WORK INSTRUCTION:
Beginning at the line containing "9. Loop t=0: DVE" in the material below and ending at the line containing "Verdict before the", return each line exactly and add nothing.

ENTRIES SHOWN:
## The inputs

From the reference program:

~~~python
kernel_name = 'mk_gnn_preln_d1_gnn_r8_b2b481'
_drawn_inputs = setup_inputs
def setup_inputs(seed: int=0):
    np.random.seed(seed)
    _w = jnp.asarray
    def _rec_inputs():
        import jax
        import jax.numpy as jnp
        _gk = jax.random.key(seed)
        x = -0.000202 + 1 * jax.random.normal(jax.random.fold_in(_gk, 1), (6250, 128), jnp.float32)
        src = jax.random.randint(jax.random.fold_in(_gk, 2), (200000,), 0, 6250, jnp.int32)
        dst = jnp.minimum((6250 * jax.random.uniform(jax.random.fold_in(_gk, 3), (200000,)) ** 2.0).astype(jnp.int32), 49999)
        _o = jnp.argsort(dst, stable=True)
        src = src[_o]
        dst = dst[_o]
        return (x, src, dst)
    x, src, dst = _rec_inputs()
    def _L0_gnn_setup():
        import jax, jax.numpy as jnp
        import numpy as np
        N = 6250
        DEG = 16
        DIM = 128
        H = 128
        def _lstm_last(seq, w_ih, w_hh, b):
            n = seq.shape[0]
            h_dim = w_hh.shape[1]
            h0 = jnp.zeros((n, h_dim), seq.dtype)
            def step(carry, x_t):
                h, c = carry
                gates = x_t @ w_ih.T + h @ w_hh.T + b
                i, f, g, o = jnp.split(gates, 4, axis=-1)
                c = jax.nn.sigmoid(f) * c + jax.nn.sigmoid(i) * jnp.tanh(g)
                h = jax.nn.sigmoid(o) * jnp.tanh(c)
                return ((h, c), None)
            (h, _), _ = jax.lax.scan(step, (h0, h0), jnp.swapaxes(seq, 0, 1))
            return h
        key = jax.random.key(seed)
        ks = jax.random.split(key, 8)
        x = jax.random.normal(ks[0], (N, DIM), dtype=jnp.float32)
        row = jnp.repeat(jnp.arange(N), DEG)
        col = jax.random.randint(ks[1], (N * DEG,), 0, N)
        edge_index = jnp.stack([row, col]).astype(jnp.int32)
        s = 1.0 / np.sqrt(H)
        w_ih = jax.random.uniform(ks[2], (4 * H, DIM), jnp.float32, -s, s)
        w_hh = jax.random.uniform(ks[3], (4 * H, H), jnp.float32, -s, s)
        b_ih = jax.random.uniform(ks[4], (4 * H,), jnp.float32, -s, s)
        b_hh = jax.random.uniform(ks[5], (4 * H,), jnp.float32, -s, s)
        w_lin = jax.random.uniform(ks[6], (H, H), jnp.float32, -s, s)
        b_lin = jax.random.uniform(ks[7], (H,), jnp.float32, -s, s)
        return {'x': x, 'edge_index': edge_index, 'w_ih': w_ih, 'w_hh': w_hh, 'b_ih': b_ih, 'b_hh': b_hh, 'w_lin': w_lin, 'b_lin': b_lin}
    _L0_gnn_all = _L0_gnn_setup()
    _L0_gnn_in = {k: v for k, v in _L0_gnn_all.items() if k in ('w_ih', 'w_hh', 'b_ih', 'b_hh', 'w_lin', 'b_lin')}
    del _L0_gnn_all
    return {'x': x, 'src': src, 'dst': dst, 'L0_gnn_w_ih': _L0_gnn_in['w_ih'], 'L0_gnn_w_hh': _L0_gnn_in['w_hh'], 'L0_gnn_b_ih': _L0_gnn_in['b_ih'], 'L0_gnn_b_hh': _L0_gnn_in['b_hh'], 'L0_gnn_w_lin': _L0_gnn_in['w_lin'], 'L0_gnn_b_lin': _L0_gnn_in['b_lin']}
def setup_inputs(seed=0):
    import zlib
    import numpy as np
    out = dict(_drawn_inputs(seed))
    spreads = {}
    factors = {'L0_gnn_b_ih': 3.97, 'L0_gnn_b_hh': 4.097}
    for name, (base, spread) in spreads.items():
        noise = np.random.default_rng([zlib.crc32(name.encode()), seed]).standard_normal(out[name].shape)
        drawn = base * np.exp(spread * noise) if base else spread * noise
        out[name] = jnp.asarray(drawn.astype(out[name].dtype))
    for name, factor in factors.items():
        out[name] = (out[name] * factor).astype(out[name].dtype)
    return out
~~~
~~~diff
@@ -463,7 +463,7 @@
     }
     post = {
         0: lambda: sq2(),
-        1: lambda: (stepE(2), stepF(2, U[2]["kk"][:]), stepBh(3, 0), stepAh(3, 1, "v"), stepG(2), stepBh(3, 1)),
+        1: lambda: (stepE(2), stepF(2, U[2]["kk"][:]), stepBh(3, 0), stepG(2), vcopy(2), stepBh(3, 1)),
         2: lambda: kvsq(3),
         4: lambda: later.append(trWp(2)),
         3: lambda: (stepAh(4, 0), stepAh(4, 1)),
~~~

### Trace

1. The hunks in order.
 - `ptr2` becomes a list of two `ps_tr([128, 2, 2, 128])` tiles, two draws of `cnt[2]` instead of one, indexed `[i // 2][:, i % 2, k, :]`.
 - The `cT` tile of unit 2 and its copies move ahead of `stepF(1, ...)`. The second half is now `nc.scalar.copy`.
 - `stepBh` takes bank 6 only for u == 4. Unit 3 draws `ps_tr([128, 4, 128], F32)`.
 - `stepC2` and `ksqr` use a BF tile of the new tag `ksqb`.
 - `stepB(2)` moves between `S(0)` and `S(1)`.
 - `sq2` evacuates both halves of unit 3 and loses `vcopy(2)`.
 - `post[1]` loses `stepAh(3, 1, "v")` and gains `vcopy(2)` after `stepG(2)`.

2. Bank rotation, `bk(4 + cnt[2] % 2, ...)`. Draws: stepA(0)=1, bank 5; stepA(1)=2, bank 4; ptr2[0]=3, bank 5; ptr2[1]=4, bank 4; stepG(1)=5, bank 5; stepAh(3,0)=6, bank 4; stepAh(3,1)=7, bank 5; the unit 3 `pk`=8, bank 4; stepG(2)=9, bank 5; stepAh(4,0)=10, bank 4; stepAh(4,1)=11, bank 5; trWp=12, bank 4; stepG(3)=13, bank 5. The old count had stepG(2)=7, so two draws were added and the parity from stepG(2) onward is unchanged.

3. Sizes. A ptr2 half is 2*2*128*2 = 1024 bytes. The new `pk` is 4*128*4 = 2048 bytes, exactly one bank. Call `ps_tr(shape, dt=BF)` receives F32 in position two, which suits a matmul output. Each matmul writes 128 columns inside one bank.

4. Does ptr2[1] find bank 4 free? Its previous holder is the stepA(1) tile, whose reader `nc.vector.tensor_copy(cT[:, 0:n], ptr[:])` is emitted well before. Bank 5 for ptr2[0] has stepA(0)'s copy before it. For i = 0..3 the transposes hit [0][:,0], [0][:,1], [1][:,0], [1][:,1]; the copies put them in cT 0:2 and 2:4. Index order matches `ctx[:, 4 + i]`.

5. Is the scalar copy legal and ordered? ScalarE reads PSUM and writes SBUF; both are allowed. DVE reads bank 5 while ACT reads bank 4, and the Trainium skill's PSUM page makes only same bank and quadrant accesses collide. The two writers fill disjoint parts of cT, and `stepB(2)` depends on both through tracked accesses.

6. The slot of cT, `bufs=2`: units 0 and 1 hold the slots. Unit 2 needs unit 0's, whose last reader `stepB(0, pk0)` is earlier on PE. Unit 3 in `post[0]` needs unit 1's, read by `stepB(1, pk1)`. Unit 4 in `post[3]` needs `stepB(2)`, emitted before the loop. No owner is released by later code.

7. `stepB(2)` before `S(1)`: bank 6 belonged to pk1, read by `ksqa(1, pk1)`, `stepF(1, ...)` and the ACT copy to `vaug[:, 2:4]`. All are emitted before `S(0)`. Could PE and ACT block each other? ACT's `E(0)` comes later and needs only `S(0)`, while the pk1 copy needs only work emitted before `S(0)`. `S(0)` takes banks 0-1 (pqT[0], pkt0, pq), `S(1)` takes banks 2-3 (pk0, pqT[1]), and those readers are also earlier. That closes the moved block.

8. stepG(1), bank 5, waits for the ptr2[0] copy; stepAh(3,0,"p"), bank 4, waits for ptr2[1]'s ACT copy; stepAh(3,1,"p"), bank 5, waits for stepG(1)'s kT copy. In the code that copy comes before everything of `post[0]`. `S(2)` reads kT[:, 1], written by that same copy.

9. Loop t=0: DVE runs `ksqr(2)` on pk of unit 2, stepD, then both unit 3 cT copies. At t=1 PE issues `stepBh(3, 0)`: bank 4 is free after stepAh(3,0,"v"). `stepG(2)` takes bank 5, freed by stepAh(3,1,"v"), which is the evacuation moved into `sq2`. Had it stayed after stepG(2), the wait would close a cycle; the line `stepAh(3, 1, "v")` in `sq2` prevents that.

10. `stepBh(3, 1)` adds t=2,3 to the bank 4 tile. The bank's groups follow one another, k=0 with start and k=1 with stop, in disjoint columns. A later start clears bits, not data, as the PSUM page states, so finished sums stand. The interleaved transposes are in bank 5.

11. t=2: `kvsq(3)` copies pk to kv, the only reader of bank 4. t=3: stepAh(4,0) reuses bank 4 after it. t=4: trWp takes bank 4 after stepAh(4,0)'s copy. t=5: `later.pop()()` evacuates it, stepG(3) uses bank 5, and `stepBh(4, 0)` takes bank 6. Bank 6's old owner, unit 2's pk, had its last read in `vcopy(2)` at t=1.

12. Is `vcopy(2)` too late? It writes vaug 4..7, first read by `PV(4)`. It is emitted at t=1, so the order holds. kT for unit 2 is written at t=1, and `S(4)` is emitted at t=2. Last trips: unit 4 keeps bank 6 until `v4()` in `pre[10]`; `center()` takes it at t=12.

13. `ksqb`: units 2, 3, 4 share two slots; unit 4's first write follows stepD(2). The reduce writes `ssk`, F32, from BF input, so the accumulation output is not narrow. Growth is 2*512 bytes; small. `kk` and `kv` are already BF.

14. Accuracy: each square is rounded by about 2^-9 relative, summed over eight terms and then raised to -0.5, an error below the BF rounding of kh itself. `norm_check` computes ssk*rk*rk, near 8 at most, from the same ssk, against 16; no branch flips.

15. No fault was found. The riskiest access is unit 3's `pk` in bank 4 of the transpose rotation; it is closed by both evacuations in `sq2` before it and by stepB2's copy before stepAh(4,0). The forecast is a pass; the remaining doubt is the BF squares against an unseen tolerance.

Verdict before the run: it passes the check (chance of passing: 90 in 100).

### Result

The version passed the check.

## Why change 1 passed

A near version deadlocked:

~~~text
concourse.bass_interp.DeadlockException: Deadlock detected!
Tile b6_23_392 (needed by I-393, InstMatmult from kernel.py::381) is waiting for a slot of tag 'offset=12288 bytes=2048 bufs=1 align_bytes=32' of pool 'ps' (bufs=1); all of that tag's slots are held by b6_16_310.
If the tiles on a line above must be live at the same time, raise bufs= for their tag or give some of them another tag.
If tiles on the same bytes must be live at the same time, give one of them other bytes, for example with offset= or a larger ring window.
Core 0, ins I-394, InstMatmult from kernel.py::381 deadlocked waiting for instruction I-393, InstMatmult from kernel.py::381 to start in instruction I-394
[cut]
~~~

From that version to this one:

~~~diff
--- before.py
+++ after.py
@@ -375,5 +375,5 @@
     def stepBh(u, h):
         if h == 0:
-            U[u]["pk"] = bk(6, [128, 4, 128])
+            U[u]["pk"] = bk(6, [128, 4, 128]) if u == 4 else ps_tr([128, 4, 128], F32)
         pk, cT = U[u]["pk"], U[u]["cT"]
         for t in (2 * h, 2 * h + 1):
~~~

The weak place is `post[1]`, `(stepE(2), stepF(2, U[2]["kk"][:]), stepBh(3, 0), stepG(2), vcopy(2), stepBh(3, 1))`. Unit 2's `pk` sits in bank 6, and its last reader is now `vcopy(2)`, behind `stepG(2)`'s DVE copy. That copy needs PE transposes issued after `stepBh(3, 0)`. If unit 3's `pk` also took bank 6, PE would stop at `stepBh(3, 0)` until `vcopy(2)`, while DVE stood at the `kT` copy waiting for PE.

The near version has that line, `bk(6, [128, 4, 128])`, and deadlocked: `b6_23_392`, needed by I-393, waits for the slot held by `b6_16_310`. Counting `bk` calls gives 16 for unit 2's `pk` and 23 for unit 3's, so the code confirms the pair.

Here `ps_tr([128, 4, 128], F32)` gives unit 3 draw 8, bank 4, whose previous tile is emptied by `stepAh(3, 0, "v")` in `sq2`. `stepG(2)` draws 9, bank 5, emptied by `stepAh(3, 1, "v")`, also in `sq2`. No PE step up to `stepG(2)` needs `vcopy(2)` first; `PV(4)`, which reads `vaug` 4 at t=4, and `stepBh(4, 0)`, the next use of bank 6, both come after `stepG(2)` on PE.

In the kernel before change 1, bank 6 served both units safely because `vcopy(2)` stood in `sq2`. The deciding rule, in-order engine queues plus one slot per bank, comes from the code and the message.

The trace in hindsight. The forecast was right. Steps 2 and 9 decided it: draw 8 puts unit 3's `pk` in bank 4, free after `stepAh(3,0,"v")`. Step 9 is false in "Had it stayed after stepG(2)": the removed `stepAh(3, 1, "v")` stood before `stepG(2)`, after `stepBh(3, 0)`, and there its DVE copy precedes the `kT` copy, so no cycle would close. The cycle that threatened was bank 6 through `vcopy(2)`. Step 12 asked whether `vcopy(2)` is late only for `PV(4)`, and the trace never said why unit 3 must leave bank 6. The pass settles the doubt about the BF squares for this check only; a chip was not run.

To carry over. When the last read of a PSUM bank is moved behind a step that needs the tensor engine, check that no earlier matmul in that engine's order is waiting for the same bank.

OUTPUT OF THE EXERCISE:
9. Loop t=0: DVE runs `ksqr(2)` on pk of unit 2, stepD, then both unit 3 cT copies. At t=1 PE issues `stepBh(3, 0)`: bank 4 is free after stepAh(3,0,"v"). `stepG(2)` takes bank 5, freed by stepAh(3,1,"v"), which is the evacuation moved into `sq2`. Had it stayed after stepG(2), the wait would close a cycle; the line `stepAh(3, 1, "v")` in `sq2` prevents that.

10. `stepBh(3, 1)` adds t=2,3 to the bank 4 tile. The bank's groups follow one another, k=0 with start and k=1 with stop, in disjoint columns. A later start clears bits, not data, as the PSUM page states, so finished sums stand. The interleaved transposes are in bank 5.

11. t=2: `kvsq(3)` copies pk to kv, the only reader of bank 4. t=3: stepAh(4,0) reuses bank 4 after it. t=4: trWp takes bank 4 after stepAh(4,0)'s copy. t=5: `later.pop()()` evacuates it, stepG(3) uses bank 5, and `stepBh(4, 0)` takes bank 6. Bank 6's old owner, unit 2's pk, had its last read in `vcopy(2)` at t=1.

12. Is `vcopy(2)` too late? It writes vaug 4..7, first read by `PV(4)`. It is emitted at t=1, so the order holds. kT for unit 2 is written at t=1, and `S(4)` is emitted at t=2. Last trips: unit 4 keeps bank 6 until `v4()` in `pre[10]`; `center()` takes it at t=12.

13. `ksqb`: units 2, 3, 4 share two slots; unit 4's first write follows stepD(2). The reduce writes `ssk`, F32, from BF input, so the accumulation output is not narrow. Growth is 2*512 bytes; small. `kk` and `kv` are already BF.

14. Accuracy: each square is rounded by about 2^-9 relative, summed over eight terms and then raised to -0.5, an error below the BF rounding of kh itself. `norm_check` computes ssk*rk*rk, near 8 at most, from the same ssk, against 16; no branch flips.

15. No fault was found. The riskiest access is unit 3's `pk` in bank 4 of the transpose rotation; it is closed by both evacuations in `sq2` before it and by stepB2's copy before stepAh(4,0). The forecast is a pass; the remaining doubt is the BF squares against an unseen tolerance.

Verdict before the run: it passes the check (chance of passing: 90 in 100).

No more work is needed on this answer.